[Exercise instructions]
All lines in the data bearing the string "LDWEIGHTS" should be identified and copied.

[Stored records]
________________
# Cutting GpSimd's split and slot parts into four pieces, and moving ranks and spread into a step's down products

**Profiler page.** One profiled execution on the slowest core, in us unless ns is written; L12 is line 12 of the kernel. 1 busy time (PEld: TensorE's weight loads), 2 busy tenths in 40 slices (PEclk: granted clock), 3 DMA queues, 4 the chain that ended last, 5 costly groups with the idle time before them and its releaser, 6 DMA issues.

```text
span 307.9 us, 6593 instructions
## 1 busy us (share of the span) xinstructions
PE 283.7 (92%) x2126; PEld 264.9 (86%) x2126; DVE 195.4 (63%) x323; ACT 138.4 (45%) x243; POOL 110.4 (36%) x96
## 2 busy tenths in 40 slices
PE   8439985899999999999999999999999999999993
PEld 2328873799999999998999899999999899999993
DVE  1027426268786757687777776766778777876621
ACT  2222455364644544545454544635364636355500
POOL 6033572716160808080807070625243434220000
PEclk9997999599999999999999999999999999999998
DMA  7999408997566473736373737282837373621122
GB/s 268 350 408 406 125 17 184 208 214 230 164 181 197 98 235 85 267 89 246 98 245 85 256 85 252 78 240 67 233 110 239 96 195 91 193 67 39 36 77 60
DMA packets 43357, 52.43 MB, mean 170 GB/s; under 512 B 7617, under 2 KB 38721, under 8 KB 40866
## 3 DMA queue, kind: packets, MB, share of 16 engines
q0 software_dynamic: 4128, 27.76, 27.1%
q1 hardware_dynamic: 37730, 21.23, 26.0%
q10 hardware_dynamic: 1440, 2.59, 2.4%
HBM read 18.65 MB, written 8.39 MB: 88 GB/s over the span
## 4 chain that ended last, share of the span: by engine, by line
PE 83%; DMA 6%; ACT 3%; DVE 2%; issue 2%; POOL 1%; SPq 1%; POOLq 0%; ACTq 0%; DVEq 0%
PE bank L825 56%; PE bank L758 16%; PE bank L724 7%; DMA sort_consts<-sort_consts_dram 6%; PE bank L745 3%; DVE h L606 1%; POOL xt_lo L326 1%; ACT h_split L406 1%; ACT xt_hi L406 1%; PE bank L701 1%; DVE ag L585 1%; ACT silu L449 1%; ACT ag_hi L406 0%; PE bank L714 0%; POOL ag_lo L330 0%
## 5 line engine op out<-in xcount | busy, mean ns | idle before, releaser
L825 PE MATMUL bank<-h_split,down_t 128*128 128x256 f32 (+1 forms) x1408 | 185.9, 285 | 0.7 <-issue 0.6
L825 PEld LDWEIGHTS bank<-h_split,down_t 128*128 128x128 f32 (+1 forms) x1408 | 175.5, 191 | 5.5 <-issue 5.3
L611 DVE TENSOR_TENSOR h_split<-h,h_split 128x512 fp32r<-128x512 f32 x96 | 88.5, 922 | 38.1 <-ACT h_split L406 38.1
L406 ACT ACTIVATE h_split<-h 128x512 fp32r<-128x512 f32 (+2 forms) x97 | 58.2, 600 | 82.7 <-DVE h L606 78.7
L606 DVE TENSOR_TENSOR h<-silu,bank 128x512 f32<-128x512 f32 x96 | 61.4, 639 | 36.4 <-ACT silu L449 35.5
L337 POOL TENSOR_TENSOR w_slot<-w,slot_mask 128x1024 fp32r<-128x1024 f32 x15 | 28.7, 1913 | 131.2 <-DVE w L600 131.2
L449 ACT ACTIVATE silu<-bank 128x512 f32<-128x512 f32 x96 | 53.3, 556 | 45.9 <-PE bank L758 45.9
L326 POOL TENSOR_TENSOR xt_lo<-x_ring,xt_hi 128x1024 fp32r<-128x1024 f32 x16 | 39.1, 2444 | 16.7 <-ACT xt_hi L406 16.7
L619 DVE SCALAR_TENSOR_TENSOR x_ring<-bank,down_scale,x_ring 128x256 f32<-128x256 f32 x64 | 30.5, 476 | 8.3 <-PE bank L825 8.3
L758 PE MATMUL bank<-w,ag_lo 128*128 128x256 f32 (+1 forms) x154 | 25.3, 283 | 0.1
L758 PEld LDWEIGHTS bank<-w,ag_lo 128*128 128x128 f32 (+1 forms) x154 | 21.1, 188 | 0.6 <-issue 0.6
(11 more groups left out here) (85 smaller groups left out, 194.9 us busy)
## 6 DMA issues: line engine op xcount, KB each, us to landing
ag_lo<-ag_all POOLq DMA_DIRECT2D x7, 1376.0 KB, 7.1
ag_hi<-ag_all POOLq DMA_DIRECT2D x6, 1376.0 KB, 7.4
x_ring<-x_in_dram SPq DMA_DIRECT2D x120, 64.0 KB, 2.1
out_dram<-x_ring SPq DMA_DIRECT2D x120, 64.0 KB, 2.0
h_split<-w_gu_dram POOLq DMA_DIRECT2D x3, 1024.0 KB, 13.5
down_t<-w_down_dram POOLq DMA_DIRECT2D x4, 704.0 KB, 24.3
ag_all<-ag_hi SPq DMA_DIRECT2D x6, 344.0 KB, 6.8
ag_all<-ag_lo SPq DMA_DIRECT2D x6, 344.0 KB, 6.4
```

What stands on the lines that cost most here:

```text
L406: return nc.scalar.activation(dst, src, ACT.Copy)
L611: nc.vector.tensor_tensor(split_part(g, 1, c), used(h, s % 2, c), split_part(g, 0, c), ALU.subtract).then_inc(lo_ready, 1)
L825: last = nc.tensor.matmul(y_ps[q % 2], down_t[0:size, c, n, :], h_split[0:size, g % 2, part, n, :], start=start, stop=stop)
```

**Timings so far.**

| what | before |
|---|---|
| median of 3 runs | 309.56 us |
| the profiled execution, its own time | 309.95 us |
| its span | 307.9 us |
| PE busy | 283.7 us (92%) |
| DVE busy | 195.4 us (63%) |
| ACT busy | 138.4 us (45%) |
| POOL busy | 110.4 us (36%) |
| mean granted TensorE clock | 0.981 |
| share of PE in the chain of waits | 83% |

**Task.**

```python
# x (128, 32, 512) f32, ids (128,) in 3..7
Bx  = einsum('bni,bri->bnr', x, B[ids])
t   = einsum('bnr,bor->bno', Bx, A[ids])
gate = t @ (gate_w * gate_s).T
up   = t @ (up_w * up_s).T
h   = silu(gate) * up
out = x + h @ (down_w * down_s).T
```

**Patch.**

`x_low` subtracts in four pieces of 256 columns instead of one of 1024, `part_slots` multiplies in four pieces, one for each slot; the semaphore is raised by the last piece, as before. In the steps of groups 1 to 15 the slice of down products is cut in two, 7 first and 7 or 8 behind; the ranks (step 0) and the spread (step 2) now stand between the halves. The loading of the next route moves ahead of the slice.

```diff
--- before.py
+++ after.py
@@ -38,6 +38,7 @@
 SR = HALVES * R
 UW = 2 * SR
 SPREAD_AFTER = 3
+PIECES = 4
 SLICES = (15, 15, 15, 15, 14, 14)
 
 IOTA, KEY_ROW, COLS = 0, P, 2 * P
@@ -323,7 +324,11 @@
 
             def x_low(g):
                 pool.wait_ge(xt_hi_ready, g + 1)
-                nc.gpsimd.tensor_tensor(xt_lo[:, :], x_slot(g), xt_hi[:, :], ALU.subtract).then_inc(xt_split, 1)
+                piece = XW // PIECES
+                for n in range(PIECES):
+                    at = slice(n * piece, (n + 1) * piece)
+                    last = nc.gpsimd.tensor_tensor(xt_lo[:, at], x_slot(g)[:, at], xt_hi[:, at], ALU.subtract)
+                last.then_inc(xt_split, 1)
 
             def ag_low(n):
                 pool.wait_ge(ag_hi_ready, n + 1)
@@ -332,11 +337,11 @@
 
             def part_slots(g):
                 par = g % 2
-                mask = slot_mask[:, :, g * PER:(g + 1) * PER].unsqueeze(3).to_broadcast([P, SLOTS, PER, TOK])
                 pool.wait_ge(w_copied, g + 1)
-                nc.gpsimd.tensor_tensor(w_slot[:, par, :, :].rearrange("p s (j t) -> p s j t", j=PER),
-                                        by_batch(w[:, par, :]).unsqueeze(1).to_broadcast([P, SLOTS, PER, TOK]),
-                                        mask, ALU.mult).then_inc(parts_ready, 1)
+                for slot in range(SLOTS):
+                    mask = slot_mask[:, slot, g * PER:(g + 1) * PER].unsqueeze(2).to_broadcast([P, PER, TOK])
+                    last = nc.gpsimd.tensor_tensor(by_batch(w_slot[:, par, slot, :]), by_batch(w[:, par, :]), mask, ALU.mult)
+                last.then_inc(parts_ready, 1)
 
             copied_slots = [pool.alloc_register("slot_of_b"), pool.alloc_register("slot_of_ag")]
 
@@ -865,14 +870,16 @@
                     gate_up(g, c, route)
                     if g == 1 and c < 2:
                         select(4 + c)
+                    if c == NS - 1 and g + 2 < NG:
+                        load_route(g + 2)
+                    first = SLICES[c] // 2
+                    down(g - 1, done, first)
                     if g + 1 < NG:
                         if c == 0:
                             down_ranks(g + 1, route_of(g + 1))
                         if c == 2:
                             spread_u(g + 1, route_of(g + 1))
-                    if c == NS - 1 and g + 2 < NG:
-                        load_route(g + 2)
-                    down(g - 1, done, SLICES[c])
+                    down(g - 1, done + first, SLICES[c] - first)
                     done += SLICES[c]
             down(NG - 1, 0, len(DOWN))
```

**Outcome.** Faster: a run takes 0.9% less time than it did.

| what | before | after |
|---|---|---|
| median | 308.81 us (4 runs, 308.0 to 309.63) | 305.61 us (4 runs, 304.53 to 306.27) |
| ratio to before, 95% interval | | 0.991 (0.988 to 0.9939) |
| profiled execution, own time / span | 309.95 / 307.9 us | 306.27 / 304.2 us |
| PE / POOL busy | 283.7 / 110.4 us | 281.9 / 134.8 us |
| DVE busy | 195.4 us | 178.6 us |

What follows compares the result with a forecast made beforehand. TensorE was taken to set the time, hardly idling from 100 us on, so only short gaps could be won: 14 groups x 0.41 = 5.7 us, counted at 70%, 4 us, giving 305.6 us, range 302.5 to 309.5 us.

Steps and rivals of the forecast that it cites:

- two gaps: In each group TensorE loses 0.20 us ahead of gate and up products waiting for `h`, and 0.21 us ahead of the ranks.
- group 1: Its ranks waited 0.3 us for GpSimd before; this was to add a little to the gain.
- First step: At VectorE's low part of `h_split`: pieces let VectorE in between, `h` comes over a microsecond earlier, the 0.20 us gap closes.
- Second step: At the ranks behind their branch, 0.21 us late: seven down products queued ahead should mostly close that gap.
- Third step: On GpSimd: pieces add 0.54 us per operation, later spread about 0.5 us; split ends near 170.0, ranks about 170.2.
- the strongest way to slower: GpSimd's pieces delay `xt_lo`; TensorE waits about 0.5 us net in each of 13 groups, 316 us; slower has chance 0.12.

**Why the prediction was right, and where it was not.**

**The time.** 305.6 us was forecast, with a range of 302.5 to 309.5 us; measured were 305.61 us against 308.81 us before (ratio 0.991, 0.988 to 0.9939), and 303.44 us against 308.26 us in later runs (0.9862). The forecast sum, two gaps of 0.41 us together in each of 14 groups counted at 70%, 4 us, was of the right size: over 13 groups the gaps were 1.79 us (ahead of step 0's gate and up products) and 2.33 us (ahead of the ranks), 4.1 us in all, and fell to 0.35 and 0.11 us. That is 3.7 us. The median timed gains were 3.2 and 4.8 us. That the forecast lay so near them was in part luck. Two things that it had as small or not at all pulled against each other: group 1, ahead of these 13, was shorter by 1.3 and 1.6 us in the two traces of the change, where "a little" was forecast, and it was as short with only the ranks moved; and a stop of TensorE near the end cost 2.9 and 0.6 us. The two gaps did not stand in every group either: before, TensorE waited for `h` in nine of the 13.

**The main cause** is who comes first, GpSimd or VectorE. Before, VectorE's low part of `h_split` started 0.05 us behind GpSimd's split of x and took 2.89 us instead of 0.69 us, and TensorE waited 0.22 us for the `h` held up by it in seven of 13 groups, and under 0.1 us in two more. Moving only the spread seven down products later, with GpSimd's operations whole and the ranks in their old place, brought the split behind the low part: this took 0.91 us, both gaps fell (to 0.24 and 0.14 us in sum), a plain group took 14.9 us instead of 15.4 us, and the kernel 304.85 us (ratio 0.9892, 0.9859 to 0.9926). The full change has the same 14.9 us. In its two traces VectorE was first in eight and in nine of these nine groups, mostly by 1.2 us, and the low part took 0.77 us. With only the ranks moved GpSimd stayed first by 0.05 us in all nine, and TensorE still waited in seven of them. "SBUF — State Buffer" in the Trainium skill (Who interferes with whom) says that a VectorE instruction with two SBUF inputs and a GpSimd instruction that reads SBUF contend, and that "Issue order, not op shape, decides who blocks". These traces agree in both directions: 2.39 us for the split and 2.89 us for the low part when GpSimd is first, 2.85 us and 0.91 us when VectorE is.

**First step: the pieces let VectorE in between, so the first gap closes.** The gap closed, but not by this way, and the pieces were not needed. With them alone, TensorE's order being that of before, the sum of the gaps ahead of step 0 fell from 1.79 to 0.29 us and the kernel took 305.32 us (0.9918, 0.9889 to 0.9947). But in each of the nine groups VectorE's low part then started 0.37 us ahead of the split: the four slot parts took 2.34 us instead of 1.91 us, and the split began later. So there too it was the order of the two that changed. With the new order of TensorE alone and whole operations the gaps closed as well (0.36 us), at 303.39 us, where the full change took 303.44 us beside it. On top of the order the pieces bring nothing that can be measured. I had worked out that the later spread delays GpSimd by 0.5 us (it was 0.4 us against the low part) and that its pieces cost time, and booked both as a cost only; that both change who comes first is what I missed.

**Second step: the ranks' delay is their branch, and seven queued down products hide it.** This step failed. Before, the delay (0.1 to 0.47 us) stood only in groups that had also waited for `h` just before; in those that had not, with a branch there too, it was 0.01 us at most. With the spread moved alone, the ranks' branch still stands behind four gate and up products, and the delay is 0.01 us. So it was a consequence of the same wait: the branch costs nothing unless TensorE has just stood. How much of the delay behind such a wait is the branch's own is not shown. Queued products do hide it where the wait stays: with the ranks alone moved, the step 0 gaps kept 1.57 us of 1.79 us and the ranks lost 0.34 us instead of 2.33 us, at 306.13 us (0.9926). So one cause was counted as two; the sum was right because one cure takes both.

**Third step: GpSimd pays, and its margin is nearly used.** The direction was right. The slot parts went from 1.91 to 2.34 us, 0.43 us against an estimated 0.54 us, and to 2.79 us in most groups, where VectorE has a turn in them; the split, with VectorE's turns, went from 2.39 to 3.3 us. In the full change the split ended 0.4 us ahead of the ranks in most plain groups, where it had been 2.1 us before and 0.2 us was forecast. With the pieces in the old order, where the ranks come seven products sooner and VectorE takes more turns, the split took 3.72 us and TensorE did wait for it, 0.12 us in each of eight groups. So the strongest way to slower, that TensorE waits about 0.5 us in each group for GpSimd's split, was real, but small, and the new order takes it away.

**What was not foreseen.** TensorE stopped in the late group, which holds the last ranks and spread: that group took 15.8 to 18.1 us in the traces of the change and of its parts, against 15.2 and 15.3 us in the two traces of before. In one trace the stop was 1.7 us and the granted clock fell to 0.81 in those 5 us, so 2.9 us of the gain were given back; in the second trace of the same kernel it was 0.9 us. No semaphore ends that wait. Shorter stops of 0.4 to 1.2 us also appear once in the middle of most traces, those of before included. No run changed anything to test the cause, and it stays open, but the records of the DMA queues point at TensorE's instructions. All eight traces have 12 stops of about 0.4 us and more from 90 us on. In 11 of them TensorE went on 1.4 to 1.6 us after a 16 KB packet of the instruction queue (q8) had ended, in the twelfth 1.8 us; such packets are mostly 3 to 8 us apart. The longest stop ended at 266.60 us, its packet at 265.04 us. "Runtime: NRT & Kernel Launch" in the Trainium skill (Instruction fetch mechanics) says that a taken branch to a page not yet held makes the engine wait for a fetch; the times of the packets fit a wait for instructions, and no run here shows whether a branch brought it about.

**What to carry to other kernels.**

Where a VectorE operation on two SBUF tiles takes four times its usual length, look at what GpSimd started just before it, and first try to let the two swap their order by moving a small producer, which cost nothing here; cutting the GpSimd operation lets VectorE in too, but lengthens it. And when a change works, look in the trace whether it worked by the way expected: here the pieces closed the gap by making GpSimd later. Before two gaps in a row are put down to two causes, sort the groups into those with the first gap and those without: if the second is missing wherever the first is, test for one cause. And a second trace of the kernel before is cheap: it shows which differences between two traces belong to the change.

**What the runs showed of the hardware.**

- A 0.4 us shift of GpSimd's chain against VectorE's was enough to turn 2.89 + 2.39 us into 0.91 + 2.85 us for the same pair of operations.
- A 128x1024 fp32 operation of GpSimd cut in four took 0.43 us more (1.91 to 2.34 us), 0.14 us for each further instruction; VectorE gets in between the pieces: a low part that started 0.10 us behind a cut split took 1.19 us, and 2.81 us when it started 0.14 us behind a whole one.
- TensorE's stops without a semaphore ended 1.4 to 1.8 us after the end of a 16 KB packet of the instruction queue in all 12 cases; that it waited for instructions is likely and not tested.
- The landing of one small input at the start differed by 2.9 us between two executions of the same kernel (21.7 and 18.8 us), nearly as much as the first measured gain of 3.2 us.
________________
[Reply]
L825 PEld LDWEIGHTS bank<-h_split,down_t 128*128 128x128 f32 (+1 forms) x1408 | 175.5, 191 | 5.5 <-issue 5.3
L758 PEld LDWEIGHTS bank<-w,ag_lo 128*128 128x128 f32 (+1 forms) x154 | 21.1, 188 | 0.6 <-issue 0.6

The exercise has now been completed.